On the field, he was vociferous, often taunting opposing players, and advised umpires from both the pitching mound and the dugout. Kolp was an adept teaser. His baiting harassment techniques made him a famous bench jockey, even in those days of unruly emotional baseball.

Kolp is most remembered for an incident in 1929 involving future Hall-of-Famer Hack Wilson. The episode occurred in the day's second game; in an earlier game there had been a triple play, which may explain why feelings were running high. Hack Wilson was on first with Ray Kolp in the Cincinnati dugout shouting taunts and insults as usual. Having endured enough, Hack charged off the field into the opposing dugout where he punched Ray Kolp in the jaw. A near-riot ensued in the stands, with the police needed to finally restore order. That evening, the two teams met up again at the train station, where Hack Wilson punched Ray's teammate Pete Donnohue. League president Heydler personally investigated the particulars of the attacks, declaring Hack the culprit and fining him $100. These shenanigans produced headlines for days in sports sections across the U.S.

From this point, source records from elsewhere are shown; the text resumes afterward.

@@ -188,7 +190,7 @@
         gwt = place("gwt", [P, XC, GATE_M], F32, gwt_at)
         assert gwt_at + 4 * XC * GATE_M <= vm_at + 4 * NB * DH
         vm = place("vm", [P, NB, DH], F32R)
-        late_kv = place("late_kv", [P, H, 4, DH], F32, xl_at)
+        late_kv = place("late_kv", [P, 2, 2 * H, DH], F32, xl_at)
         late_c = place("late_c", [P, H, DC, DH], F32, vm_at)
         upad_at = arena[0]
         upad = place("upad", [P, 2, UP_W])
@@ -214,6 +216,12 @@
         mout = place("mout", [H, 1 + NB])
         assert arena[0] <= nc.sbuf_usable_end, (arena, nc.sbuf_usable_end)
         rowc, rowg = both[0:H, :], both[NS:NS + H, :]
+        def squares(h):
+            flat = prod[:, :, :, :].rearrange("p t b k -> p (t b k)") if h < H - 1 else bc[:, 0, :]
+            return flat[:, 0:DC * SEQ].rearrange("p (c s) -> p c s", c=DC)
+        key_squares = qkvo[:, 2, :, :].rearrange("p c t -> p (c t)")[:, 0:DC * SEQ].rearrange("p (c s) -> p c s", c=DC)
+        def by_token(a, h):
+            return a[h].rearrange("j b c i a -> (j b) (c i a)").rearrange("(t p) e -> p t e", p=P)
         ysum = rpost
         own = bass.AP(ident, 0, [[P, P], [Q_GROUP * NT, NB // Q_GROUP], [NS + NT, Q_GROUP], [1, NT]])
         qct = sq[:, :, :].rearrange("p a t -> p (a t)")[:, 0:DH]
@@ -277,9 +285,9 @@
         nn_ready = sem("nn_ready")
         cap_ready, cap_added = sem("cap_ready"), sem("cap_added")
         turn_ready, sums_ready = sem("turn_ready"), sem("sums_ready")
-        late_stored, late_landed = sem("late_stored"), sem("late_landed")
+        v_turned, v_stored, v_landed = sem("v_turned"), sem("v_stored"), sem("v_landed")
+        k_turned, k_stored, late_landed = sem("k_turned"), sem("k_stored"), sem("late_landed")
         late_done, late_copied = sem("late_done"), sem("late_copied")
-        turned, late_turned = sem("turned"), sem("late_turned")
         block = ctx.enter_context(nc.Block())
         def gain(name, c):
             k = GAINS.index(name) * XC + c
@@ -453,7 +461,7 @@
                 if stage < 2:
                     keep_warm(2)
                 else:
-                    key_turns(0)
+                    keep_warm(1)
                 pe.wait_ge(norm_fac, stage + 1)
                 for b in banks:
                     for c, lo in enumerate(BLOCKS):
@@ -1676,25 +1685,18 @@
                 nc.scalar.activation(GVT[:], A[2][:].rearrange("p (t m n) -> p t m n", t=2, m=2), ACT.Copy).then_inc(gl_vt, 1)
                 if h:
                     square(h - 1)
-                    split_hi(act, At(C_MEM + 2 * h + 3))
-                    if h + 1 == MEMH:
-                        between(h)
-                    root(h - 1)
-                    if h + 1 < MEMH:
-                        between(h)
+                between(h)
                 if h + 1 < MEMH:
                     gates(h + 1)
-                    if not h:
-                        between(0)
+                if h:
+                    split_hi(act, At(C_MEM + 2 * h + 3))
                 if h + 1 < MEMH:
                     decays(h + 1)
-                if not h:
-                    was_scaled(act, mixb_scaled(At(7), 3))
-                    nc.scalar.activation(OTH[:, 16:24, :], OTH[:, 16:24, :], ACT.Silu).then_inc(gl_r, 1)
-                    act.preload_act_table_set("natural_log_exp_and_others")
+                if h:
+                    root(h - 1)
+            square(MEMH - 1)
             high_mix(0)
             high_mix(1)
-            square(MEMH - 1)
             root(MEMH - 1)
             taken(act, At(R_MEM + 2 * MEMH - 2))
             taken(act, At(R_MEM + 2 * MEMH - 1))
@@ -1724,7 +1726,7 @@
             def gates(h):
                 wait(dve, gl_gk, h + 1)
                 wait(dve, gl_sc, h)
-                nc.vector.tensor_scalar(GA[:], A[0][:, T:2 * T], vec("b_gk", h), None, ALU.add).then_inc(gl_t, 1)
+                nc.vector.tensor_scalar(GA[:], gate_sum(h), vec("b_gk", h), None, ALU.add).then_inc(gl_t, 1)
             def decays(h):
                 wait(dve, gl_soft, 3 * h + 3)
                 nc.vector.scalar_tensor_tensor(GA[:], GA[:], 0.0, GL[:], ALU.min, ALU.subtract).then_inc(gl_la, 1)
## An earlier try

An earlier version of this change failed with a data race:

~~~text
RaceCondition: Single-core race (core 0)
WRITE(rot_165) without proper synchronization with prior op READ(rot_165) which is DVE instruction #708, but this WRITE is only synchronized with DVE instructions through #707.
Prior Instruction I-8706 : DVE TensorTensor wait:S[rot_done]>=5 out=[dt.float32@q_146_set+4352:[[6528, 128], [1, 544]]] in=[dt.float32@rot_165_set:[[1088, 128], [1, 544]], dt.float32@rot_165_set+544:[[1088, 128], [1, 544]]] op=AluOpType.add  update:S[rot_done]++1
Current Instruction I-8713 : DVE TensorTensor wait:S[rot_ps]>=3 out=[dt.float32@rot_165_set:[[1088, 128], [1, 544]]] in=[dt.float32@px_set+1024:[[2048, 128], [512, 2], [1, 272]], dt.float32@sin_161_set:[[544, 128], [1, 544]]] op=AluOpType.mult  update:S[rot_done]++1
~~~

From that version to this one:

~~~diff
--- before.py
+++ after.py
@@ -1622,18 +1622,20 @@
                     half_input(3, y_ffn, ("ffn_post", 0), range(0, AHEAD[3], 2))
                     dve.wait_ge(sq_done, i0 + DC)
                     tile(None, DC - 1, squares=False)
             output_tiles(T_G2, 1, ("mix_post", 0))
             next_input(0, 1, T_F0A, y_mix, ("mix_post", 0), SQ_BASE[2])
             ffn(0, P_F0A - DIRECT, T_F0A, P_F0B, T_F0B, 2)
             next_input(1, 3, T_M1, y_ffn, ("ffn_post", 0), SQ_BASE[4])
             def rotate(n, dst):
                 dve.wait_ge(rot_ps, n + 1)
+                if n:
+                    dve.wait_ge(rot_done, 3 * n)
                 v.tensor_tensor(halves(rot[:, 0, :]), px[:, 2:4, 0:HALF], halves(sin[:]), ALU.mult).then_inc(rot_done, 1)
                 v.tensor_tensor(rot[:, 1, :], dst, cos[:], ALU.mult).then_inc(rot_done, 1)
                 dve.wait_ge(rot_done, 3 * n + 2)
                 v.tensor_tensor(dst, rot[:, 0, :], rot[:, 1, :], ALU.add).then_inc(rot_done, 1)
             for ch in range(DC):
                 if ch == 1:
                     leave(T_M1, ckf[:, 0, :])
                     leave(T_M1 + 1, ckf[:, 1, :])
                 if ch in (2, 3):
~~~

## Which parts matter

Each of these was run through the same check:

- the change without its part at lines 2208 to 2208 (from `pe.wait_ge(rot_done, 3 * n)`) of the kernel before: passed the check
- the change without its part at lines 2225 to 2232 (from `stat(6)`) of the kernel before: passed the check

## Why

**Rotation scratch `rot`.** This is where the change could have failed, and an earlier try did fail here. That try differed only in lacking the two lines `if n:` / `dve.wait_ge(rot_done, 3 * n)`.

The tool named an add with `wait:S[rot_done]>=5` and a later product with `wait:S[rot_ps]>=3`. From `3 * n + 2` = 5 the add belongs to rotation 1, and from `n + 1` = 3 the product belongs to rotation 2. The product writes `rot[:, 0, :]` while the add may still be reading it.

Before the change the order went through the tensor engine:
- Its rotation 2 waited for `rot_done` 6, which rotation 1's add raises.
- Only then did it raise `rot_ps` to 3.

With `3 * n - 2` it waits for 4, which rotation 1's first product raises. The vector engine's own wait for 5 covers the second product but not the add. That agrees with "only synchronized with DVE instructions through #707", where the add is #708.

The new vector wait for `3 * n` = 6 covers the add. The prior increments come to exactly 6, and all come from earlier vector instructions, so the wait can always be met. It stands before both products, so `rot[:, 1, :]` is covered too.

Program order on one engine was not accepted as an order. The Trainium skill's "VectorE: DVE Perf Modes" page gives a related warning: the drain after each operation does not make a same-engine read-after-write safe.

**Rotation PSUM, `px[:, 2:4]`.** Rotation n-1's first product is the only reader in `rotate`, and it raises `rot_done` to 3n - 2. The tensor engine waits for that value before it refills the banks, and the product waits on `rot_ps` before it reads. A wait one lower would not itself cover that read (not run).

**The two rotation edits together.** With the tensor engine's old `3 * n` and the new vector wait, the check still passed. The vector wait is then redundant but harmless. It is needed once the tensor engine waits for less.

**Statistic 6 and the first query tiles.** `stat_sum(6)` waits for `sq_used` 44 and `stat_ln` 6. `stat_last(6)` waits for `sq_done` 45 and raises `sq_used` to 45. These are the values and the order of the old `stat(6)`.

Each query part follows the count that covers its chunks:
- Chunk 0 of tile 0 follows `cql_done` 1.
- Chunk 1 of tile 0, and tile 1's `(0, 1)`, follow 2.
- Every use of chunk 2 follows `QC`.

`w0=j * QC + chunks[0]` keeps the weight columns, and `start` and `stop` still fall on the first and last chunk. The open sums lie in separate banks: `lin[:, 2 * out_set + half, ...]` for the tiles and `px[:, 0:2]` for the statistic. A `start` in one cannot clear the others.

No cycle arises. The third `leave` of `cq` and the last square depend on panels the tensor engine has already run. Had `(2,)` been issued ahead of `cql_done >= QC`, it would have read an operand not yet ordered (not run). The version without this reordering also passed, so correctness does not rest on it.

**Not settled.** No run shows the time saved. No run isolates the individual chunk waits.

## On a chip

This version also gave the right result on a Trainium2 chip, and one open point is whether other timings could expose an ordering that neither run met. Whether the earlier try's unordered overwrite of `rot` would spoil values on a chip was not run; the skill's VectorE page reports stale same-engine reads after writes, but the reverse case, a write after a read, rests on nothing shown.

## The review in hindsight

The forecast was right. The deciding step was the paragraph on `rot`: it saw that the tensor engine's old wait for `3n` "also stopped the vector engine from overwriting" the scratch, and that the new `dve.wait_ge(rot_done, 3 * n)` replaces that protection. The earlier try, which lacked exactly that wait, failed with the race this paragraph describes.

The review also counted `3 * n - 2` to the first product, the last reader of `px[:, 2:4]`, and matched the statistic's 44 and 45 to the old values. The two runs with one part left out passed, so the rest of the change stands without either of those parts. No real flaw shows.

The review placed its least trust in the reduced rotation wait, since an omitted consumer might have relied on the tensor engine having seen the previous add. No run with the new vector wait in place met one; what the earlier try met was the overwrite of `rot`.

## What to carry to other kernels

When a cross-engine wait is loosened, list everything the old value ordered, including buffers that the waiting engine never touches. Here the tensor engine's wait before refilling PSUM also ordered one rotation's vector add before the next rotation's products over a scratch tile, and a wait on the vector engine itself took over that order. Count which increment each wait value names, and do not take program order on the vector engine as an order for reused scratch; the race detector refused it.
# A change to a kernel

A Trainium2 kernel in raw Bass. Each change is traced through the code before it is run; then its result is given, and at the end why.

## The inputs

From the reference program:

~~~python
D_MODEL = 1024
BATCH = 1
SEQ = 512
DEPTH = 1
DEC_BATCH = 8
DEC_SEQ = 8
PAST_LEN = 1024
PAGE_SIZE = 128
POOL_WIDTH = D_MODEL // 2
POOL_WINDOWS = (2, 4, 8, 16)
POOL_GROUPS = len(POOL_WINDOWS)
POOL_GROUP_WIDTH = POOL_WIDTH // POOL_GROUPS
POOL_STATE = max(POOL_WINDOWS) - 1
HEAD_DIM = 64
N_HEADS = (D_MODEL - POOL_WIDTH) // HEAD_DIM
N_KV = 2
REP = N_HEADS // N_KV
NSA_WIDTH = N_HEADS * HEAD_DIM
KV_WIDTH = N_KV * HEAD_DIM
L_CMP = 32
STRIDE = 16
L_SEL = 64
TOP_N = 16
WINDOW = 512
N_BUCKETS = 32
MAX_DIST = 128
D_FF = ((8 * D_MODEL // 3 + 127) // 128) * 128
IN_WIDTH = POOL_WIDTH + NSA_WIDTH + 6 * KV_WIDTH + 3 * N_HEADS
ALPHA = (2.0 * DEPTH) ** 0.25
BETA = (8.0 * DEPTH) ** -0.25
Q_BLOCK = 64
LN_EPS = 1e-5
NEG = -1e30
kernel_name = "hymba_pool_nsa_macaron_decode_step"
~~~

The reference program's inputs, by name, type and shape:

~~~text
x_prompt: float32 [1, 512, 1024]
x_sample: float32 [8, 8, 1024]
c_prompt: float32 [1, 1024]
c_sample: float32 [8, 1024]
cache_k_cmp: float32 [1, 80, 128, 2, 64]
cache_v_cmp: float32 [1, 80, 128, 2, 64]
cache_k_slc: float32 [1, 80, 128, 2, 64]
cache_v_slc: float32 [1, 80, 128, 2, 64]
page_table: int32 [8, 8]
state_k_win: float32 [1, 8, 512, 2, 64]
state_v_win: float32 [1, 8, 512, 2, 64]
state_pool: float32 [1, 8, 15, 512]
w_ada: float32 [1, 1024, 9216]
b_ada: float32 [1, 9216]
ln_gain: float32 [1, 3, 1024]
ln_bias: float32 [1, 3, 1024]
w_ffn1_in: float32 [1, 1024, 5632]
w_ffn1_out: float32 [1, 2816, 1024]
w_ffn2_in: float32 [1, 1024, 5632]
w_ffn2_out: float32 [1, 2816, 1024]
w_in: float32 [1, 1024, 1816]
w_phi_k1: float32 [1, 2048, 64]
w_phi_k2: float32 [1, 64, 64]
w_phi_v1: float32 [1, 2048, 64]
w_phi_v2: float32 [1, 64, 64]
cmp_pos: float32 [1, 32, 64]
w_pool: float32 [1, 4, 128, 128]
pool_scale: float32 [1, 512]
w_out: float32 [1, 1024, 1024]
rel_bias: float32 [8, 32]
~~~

Kolp played four years with the St. Louis Browns, spent two years in the minors in Minnesota with the St. Paul Saints, and then returned to the majors with the Cincinnati Reds in 1927. His last game in the majors was with the Reds on September 21, 1934. Two years later he received an engraved silver lifetime pass from major league baseball in recognition of his 12 years of big league service. Following the majors, Kolp pitched in the minors for the Minneapolis Millers for two years and then became their first base coach. He was the manager of the Williamsport Grays in Pennsylvania for two seasons, 1944 and 1945, handling a mostly Cuban team playing as replacements for the GIs at war. He led the team in promoting War Bonds, raising pledges for $231,000 in 1944.

His only son, Richard C. Kolp pitched in the minors for the Paducah Indians in the Class D level Kitty League in 1939 and 1940.

Ray Kolp died in Cincinnati, Ohio, on July 29, 1967. Ray and his wife Bertha Willett Kolp of Coalport, Pennsylvania, are buried in St. Stephen Cemetery in Fort Thomas, Kentucky.